Liberalized remittance scheme (LRS) is a facility provided by RBI for all resident individuals including minors to freely remit up to certain amount in terms of US Dollar for overseas education, travelling abroad for business and private visits, patients for medical treatment, or to a person for accompanying as attendant to patient abroad, gifting and donation, investments in shares and property, maintenance to close relatives living abroad. However, the Reserve Bank of India (RBI) has now narrowed the definition of relatives to immediate relatives such as parents, spouses, children and their spouses under the ‘maintenance of close relative’ category of Liberalised Remittance scheme. This is to check outflow of funds and prevent misuse of facility).
The rules for carrying foreign exchange abroad under LRS are revised from time to time by Reserve Bank of India. At present, LRS limit for all resident individuals is US Dollars 2, 50,000 or in any convertible currencies equivalent to USD 250000/- with effect from May 26, 2015.

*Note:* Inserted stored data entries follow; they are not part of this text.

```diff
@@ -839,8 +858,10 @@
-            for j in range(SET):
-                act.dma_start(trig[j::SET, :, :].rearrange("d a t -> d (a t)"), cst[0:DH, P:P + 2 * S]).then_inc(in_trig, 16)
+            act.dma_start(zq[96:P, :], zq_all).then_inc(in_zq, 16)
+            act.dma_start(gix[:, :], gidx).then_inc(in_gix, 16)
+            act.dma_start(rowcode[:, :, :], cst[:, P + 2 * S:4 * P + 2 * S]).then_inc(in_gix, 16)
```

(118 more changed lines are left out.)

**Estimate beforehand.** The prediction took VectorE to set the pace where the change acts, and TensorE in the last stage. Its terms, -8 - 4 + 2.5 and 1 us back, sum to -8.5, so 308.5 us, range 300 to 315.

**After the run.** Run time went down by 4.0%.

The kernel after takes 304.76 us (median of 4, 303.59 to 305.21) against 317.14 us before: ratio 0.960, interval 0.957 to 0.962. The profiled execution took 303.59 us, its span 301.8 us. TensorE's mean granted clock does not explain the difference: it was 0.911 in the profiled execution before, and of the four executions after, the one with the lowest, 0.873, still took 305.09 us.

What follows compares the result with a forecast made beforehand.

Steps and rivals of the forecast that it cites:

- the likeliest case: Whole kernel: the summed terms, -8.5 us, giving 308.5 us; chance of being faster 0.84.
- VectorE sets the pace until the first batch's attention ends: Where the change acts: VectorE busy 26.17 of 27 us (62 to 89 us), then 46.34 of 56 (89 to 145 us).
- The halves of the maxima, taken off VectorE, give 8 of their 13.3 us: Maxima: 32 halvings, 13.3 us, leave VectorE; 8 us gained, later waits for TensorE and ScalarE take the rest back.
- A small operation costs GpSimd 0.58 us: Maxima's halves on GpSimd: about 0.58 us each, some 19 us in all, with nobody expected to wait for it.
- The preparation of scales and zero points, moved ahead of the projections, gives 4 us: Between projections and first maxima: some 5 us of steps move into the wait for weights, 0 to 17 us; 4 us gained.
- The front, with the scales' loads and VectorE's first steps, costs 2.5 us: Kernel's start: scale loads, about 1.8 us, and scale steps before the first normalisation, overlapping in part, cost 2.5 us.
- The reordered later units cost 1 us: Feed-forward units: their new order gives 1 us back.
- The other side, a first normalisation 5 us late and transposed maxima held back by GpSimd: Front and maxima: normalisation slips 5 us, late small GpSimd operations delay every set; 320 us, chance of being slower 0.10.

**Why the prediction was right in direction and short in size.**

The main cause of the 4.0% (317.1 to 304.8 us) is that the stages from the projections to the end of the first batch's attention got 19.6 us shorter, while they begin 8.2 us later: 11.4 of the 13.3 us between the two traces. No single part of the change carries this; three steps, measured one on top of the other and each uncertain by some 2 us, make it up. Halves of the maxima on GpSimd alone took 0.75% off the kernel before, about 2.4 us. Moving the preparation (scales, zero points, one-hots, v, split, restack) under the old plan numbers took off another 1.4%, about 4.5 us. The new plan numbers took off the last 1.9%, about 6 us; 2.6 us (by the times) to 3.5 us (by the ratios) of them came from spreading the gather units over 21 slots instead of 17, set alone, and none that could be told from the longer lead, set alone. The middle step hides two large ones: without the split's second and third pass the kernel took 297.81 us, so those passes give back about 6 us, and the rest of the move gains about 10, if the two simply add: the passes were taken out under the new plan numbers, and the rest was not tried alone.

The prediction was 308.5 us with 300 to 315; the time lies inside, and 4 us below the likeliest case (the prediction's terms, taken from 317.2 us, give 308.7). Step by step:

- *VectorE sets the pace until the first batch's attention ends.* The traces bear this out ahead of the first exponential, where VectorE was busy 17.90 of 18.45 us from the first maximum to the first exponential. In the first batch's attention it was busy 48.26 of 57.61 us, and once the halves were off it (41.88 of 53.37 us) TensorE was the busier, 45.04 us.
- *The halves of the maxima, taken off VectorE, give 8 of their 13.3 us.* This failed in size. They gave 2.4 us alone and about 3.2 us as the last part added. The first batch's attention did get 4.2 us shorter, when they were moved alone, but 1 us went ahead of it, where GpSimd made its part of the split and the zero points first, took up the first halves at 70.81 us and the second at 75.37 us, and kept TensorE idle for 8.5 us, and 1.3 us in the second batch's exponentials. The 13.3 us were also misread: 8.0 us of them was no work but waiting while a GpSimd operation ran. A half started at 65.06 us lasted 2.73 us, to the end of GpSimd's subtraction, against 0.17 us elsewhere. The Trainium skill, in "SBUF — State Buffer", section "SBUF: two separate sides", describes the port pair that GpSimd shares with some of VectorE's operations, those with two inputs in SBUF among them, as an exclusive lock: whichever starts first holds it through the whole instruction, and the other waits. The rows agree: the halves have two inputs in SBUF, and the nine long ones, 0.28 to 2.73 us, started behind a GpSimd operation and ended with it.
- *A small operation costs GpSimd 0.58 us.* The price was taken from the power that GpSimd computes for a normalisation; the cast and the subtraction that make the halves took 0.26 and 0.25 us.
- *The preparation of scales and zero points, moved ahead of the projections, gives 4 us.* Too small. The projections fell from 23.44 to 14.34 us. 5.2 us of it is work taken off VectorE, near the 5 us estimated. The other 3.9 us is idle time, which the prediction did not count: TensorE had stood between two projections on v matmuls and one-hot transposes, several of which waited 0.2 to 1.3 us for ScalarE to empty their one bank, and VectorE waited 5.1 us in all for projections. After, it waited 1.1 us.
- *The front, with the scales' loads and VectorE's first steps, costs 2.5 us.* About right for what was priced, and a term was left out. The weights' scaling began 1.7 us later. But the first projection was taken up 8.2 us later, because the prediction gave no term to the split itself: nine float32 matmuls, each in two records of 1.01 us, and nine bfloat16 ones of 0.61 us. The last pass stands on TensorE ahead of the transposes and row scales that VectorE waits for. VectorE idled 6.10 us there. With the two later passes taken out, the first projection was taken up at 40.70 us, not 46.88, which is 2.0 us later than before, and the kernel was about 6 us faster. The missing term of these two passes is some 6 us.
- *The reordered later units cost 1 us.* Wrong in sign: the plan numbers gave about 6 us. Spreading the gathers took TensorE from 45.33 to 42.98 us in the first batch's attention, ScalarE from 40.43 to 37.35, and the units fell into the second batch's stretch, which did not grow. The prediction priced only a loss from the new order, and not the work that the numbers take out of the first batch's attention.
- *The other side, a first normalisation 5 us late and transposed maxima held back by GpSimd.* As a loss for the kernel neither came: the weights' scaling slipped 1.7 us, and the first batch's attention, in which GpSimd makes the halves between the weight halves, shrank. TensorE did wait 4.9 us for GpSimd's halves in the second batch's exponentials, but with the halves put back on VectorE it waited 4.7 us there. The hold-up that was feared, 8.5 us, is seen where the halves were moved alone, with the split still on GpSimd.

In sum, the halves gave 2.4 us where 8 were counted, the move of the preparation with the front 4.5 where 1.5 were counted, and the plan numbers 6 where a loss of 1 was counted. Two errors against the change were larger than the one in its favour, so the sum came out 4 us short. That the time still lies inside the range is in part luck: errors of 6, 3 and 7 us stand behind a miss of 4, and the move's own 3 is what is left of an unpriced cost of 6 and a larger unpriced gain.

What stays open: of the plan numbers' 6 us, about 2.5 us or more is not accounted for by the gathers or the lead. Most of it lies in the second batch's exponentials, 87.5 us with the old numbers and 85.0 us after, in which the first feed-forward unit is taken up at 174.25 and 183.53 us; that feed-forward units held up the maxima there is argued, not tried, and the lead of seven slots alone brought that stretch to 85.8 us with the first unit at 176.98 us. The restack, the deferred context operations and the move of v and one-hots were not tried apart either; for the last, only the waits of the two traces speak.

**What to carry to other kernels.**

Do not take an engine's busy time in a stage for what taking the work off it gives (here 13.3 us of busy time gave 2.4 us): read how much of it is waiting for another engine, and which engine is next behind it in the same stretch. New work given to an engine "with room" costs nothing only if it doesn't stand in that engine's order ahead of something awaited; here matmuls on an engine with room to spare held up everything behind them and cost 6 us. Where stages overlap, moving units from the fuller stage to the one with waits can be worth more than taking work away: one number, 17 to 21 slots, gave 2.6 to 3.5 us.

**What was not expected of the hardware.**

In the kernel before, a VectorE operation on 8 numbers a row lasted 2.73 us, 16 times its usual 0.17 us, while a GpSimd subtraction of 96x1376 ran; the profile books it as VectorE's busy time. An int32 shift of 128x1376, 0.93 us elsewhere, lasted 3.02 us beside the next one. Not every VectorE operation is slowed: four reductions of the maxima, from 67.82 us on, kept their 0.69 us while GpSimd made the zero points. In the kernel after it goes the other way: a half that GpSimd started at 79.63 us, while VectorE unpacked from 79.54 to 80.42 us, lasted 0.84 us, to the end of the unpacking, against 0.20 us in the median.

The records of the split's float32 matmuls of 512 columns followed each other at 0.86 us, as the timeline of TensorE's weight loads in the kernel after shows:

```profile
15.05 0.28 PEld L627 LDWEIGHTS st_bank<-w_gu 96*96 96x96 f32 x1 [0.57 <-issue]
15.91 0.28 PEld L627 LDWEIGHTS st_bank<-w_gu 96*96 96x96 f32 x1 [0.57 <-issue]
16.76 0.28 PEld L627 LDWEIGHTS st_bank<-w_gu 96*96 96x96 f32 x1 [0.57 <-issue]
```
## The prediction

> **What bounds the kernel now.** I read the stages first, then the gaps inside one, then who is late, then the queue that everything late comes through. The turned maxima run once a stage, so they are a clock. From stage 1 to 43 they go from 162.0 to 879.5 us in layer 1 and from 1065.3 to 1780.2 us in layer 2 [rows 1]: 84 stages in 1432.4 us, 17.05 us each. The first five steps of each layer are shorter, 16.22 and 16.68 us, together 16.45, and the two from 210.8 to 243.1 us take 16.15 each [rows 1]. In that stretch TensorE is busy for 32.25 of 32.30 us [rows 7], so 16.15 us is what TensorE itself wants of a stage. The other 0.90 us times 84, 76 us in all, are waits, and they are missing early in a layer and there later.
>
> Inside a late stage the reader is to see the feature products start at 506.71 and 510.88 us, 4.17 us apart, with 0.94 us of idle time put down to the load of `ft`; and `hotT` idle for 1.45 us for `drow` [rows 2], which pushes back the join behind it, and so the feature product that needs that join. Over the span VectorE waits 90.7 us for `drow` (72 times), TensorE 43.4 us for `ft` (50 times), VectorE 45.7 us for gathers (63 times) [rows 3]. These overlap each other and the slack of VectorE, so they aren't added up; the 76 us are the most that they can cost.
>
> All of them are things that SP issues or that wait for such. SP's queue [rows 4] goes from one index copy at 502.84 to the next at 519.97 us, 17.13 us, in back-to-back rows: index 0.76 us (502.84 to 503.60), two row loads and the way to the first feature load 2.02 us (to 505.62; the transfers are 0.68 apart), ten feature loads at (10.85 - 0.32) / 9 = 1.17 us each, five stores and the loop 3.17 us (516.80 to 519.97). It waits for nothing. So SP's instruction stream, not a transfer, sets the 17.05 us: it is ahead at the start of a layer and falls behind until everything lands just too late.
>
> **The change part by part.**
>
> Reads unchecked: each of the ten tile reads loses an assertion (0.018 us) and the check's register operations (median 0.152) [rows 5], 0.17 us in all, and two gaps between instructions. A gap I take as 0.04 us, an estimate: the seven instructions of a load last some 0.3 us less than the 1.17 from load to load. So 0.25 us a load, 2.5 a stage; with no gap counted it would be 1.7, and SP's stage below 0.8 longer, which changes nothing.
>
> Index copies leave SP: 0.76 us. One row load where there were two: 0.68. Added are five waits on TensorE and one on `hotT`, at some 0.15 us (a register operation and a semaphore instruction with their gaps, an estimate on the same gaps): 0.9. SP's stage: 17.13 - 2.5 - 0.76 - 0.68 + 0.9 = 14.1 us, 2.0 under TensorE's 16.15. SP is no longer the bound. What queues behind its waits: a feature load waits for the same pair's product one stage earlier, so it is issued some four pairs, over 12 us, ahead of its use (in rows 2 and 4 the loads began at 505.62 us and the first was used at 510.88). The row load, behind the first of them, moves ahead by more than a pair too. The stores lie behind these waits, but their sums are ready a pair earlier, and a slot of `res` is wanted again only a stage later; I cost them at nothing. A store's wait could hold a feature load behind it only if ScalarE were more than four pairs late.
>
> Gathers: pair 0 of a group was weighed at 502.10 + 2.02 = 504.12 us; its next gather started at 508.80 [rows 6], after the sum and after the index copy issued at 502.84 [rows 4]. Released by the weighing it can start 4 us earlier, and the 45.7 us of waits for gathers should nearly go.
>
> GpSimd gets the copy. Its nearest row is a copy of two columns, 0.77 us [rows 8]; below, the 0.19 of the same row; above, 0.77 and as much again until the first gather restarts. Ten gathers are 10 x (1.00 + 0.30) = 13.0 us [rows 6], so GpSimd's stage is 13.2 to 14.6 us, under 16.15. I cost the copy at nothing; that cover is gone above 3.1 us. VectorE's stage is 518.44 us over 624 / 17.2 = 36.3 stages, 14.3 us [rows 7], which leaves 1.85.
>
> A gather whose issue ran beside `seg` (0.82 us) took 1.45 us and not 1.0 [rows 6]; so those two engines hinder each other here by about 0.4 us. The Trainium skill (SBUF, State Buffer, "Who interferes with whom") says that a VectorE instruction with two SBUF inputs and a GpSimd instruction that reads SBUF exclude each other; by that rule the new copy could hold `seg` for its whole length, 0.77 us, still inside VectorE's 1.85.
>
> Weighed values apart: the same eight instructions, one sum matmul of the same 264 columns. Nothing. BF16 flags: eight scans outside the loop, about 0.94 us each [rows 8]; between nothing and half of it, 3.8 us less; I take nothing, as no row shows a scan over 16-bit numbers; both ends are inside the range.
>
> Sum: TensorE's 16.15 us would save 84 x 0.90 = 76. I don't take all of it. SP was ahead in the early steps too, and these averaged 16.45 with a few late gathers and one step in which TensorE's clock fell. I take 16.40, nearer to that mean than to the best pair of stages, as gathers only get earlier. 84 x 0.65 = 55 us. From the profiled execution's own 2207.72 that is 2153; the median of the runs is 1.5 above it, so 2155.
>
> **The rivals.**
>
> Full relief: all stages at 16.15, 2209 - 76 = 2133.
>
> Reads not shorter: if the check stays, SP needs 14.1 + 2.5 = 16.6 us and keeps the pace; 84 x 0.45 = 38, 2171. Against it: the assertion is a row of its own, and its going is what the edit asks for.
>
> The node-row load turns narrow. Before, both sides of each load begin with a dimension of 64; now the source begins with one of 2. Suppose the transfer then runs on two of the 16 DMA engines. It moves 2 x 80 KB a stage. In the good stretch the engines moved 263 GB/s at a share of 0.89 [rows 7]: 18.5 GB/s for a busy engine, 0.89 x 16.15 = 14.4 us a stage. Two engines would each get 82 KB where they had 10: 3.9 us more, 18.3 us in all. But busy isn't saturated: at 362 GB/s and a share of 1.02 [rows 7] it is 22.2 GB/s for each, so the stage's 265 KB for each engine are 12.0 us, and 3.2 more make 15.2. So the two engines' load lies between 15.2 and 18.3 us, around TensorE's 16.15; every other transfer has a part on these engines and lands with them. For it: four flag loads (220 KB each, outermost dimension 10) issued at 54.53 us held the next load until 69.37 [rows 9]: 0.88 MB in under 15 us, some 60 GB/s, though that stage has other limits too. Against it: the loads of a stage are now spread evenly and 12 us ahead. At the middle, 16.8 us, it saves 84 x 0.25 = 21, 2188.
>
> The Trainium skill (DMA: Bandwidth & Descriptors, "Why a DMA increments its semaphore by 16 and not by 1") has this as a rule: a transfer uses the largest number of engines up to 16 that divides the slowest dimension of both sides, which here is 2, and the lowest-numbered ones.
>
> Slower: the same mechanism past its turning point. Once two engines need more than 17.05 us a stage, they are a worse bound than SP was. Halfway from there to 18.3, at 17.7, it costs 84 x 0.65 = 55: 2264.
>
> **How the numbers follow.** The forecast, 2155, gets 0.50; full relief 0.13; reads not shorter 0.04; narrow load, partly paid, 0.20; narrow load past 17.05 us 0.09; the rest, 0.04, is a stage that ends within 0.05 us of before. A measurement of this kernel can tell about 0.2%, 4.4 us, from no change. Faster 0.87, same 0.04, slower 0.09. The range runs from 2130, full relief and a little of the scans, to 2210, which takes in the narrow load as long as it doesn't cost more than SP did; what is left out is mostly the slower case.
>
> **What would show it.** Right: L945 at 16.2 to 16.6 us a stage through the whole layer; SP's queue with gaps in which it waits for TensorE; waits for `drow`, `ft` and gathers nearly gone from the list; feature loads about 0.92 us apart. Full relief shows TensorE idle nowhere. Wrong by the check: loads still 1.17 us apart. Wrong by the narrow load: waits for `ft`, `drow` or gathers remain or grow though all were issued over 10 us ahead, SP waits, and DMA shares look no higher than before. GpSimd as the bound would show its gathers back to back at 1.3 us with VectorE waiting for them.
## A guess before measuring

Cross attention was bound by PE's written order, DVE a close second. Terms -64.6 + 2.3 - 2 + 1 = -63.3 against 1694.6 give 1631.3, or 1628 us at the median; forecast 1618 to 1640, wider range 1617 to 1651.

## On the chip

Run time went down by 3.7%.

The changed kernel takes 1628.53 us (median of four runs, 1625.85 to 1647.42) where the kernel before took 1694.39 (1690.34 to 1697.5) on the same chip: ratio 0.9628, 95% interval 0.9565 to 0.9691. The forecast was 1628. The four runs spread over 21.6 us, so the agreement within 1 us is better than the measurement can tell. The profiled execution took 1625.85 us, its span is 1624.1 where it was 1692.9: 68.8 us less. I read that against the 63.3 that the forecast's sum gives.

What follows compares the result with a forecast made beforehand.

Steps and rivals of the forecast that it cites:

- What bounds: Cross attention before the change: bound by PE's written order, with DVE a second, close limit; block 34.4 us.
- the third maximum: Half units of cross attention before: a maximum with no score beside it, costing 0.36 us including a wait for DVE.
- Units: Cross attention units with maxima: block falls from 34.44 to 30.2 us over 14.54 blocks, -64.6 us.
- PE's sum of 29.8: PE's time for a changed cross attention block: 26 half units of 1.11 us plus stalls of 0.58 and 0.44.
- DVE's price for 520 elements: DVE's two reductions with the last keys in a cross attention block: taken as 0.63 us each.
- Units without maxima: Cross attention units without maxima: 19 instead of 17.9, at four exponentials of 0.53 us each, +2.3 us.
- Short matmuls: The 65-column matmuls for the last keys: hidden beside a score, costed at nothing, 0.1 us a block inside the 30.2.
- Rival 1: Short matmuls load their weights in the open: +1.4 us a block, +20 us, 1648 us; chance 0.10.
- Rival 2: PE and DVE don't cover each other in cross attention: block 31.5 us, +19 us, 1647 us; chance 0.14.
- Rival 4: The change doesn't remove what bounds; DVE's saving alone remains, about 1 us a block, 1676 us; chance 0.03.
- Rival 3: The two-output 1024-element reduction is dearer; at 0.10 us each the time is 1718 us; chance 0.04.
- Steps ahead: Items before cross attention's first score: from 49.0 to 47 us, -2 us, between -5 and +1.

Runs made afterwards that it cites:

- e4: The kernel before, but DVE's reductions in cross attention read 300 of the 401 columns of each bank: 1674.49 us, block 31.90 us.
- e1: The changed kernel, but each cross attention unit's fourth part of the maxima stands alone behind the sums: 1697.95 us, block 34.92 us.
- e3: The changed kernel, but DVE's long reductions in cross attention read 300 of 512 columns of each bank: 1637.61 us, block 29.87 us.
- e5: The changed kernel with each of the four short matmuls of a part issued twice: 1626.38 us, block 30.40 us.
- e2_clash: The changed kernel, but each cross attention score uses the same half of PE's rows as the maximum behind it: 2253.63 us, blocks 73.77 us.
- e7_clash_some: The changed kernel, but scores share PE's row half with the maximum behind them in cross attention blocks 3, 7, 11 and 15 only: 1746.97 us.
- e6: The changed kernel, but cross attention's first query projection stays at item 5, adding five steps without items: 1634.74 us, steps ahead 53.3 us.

The travellers going abroad for business and private visits may purchase foreign currency and currency from Authorised dealers like AD Category banks and Full-Fledged Money Changers (FFMCs) are also permitted to release exchange for business and private visits. The resident Indians can buy foreign exchange maximum 180 days in advance of travelling. Hitherto the LRS transactions are permitted by banks based on declaration made by remitter. Now under tightened reporting norms, daily reporting system by Authorised Dealer (AD) banks of transactions undertaken by individuals under LRS has been placed, which will be accessible to all the other ADs. It will be mandatory for banks to upload daily transaction-wise information undertaken by them under LRS.
Restrictions for remittance under LRS scheme
Under LRS, remittances cannot be used for trading on foreign exchange markets, purchase of Foreign Currency Convertible Bonds issued abroad by Indian by Indian companies and margin or margin calls to overseas exchanges and counterparties. Further, individuals are not allowed to send money to countries identified as ‘non cooperative jurisdictions’ by Financial Action Task Force (FAFT) and remittances to entities identified as posing terrorist risks.